■ REQUIREMENT
Which lines in the listing below contain "only"? Copy each of them.
Content starts
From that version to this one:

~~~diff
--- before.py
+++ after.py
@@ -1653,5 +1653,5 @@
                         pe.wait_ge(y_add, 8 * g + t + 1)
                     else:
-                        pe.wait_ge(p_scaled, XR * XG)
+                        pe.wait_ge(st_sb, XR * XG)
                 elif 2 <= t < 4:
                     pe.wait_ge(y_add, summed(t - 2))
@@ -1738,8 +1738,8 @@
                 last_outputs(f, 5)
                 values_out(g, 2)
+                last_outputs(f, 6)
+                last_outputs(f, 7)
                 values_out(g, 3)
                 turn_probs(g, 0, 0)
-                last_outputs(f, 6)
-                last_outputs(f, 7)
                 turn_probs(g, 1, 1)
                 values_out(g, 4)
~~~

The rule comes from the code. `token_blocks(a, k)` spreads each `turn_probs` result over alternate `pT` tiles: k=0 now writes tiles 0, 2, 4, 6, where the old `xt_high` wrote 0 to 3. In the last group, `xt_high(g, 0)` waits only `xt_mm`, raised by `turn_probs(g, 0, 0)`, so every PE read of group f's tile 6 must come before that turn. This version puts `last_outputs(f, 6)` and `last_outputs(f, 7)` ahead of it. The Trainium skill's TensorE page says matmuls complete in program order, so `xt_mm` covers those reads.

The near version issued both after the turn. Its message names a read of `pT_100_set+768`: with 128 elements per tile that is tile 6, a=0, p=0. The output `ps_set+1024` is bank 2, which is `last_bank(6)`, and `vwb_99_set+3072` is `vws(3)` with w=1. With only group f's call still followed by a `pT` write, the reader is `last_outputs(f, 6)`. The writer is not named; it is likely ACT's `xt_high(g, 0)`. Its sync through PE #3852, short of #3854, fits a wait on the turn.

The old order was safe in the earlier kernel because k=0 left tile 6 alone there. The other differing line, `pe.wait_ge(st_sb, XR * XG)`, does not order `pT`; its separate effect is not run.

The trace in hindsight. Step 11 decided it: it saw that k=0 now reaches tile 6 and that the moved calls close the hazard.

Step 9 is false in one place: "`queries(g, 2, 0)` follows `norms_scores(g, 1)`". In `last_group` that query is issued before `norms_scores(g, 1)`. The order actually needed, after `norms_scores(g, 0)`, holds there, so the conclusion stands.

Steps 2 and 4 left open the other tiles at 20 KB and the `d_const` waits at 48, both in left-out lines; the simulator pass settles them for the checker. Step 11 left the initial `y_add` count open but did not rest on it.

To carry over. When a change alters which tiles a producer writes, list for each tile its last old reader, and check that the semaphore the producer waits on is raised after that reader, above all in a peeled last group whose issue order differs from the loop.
Content ends
■ RESULT
The rule comes from the code. `token_blocks(a, k)` spreads each `turn_probs` result over alternate `pT` tiles: k=0 now writes tiles 0, 2, 4, 6, where the old `xt_high` wrote 0 to 3. In the last group, `xt_high(g, 0)` waits only `xt_mm`, raised by `turn_probs(g, 0, 0)`, so every PE read of group f's tile 6 must come before that turn. This version puts `last_outputs(f, 6)` and `last_outputs(f, 7)` ahead of it. The Trainium skill's TensorE page says matmuls complete in program order, so `xt_mm` covers those reads.
The near version issued both after the turn. Its message names a read of `pT_100_set+768`: with 128 elements per tile that is tile 6, a=0, p=0. The output `ps_set+1024` is bank 2, which is `last_bank(6)`, and `vwb_99_set+3072` is `vws(3)` with w=1. With only group f's call still followed by a `pT` write, the reader is `last_outputs(f, 6)`. The writer is not named; it is likely ACT's `xt_high(g, 0)`. Its sync through PE #3852, short of #3854, fits a wait on the turn.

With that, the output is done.